A Class of unbounded ^*-representations constructed from unbounded C^*-seminorms

由无界 C^*-半范数构造的一类无界 ^*-表示

• 批准号: 15540223
• 负责人: INOUE Atsushi
• 金额: $ 1.22万
• 依托单位: Fukuoka University
• 依托单位国家: 日本
• 项目类别: Grant-in-Aid for Scientific Research (C)
• 财政年份: 2003
• 资助国家: 日本
• 起止时间: 2003 至 2004
• 项目状态: 已结题
• 来源: https://kaken.nii.ac.jp/en/grant/KAKENHI-PROJECT-15540223/
• 关键词: O^*-algebras; partial O^*-aleebras; unbounded ^*-representations; unbounded C^*-seminorms; well-behaved ^*-representations; spectral unbounded C^*-seminorms; spectral ^*-representations; conditional expectations of O^*-algebras; スペクトル非有界C^*-セミノルム

Unbounded ^*-representations of ^*-algebras constructed from unbounded C^*-seminormLs have been studied. We (Bhatt-Inoue-Ogi) showed that it was possible to construct a class of unbounded ^*-representations from unbounded C^*-seminorms, and defined the notion of well-behaved ^*-representations which is nice in its class. In particular, we have characterized the existence of well-behaved ^*-representations and that of spectral well-behaved ^*-representations. Furthermore, we have proceed studies of general unbounded operator algebras (O^*-algebras and partial O*-algebras). We have investigated the following:(1) The existence of well-behaved ^*-representations constructed from unbounded C^*-seminorms.(2) Applications to locally convex ^*-algebras.(3) The studies of the structure and representation theory of (locally convex) ^*-algebras with spectral unbounded C^*-seminorms.(4) The existence of spectral well-behaved ^*-representations.(5) The study of weights on (partial) O^*-algebras.(6) Derivations of (partial) O^*-algebras.(7) Conditional expectations of O^*-algebras.

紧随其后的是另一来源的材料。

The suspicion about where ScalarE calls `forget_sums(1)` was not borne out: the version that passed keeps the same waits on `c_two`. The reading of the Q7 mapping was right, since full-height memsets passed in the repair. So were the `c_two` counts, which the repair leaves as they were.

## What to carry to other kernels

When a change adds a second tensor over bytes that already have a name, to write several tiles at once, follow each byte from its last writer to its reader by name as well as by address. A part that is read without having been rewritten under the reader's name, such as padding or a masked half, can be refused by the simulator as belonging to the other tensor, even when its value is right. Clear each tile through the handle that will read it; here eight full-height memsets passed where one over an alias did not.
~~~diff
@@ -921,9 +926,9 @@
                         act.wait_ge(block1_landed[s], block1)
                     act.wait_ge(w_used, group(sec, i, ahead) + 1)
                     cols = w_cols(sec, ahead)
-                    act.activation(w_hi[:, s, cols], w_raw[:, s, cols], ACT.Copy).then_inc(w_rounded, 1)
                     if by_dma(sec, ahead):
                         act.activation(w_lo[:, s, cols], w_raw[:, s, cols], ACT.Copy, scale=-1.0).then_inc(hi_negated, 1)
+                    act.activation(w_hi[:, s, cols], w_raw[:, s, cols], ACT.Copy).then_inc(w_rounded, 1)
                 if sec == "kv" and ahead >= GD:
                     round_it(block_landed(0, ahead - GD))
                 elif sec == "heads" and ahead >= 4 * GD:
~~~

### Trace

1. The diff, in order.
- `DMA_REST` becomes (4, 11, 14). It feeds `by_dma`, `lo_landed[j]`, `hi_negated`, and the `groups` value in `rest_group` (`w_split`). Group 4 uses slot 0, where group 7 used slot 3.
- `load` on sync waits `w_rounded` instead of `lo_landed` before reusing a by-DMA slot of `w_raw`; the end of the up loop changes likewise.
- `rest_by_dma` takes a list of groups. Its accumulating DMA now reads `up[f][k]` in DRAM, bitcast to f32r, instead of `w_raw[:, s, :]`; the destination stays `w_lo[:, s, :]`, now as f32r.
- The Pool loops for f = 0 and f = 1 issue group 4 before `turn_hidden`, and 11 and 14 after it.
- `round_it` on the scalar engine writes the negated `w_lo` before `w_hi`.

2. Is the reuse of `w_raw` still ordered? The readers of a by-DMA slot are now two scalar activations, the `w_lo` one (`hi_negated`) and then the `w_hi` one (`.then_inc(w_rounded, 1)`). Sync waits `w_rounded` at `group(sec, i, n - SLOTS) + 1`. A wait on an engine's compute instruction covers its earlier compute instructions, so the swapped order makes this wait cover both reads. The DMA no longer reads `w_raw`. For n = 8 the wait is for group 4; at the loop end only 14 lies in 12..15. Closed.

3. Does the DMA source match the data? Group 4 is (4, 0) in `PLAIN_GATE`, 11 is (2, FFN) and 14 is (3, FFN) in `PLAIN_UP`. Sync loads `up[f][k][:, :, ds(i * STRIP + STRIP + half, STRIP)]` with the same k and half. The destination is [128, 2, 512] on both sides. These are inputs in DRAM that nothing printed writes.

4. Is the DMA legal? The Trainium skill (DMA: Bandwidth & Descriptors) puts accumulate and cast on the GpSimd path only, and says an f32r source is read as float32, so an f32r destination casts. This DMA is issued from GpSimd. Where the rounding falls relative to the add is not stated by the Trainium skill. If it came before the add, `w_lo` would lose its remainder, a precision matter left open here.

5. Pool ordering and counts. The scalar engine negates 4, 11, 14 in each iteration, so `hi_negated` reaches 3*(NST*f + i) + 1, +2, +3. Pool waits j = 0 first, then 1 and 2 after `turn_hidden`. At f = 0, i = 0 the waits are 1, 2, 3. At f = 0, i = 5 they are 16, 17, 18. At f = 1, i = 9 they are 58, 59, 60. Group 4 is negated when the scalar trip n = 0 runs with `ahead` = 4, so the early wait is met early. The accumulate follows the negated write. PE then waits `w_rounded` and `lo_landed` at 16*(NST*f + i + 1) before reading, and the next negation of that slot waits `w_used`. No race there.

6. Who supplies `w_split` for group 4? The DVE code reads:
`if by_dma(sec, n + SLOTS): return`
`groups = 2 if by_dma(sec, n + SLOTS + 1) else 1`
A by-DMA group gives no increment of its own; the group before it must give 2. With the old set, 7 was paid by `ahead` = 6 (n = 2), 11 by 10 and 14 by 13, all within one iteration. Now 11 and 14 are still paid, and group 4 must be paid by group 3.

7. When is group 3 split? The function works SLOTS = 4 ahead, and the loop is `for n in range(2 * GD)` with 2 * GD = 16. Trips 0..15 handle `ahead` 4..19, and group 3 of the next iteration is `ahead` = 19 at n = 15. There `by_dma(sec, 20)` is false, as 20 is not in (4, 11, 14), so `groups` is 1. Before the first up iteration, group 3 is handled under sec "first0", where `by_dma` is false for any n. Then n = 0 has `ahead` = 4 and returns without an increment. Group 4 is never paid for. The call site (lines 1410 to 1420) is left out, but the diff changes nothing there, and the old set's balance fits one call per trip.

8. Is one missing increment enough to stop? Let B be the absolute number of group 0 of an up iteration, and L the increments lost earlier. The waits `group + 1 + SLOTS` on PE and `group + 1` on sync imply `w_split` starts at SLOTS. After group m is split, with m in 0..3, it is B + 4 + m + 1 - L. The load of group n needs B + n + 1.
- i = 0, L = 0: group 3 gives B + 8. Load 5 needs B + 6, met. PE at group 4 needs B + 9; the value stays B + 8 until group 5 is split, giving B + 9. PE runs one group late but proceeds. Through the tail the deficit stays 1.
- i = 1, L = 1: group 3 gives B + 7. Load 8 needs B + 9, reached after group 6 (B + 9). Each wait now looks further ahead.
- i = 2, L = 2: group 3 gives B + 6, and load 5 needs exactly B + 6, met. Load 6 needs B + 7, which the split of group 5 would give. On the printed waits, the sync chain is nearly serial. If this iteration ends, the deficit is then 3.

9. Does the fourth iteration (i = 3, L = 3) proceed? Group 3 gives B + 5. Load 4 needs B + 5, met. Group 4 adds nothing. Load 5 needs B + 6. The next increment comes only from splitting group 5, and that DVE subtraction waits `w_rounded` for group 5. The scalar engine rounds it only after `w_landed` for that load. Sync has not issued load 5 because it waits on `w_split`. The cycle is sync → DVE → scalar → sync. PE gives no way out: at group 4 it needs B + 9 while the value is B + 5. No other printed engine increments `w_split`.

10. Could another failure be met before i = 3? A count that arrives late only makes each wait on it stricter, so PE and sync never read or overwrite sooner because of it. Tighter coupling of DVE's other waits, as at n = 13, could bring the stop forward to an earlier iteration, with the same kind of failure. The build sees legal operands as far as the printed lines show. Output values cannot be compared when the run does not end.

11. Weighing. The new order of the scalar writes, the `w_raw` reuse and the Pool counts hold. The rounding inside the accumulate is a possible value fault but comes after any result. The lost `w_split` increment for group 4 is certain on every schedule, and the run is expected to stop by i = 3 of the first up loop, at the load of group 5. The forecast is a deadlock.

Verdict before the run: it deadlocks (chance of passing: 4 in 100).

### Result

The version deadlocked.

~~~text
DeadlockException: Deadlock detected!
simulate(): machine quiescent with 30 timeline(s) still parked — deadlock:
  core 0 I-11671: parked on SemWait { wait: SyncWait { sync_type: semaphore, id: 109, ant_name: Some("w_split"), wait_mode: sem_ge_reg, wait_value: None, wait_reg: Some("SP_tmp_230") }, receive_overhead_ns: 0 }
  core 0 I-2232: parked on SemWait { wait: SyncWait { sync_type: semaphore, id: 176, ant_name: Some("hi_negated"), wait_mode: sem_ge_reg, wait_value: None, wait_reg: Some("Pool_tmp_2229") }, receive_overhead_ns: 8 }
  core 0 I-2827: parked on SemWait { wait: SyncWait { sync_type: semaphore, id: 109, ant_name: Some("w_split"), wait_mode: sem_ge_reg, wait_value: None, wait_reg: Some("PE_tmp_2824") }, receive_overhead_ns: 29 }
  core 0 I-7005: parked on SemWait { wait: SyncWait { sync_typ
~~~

已经研究了 ^* - 代数的无限 ^* - 已根据未绑定的c ^* - seminormls构建的代数。我们（Bhatt-inoue-ogi）表明，可以从无限的c ^* - seminorms中构造一类无限制的 ^* - 表示，并定义了表现不错的 ^* - 表示的概念，这在同类中很不错。特别是，我们表征了行为良好的 ^*表示的存在和光谱良好的表现 ^* - 表示。此外，我们还进行了一般无界操作员代数的研究（O^* - 代数和部分O*-ergebras）。我们已经研究了以下内容：（1）存在于无限的c ^* - seminorms构建的良好表现的存在。（2）局部施加到局部凸出 ^* - 代数。（3）（3）（局部convex） ^* - 与频谱无基型C ^* - seminems的结构和表示理论的研究（局部convex） ^* - seminormem。（4）。 ^* - 表示。（5）对（部分）O^* - 代数的权重的研究（6）（部分）O^* - 代数的推导。（7）O^* - 代数的条件期望。

项目成果

井上 淳, 高倉真由美: "Radon-Nikodym theorem for biweights and regular biweights on partial *-algebras"Rendiconti del Circolo Mathematico di Palermo. 52. 489-504 (2003)

Jun Inoue，Mayumi Takakura：“偏 *-代数上的二重和正则二重的 Radon-Nikodym 定理”Rendiconti del Circolo Mathematico di Palermo 52. 489-504 (2003)

On structure of locally convex *-algebras with normal unbounded C^*-norms

具有正态无界 C^*-范数的局部凸*-代数的结构

• 发表时间: 2005
• 期刊: Kyushu J.Math. 59
• 作者: A.Inoue;N.Takeshita
• 通讯作者: N.Takeshita

On structure of locally convex ^*-algebras with normal unbounded C^*-norms

具有正态无界 C^*-范数的局部凸 ^*-代数的结构

• 发表时间: 2005
• 期刊: Kyushu J. Math. 59
• 作者: A.Inoue;N.Takeshita
• 通讯作者: N.Takeshita

井上 淳(共著): "Well-behaved unbounded operator representations and unbounded C^*-seminorms"J.Math.Soc.Japan. (to appear).

Jun Inoue（合著者）：“行为良好的无界算子表示和无界 C^*-seminorms”J.Math.Soc.Japan（即将出现）。

井上 淳(共著): "Trace representation of positive invariant sesquilinear forms in partial O^*-algebras"Rendiconti del Circolo Mathematico di Palermo. (to appear).

Jun Inoue（合著者）：“偏 O^*-代数中正不变倍半线性形式的迹线表示”Rendiconti del Circolo Mathematico di Palermo（即将出现）。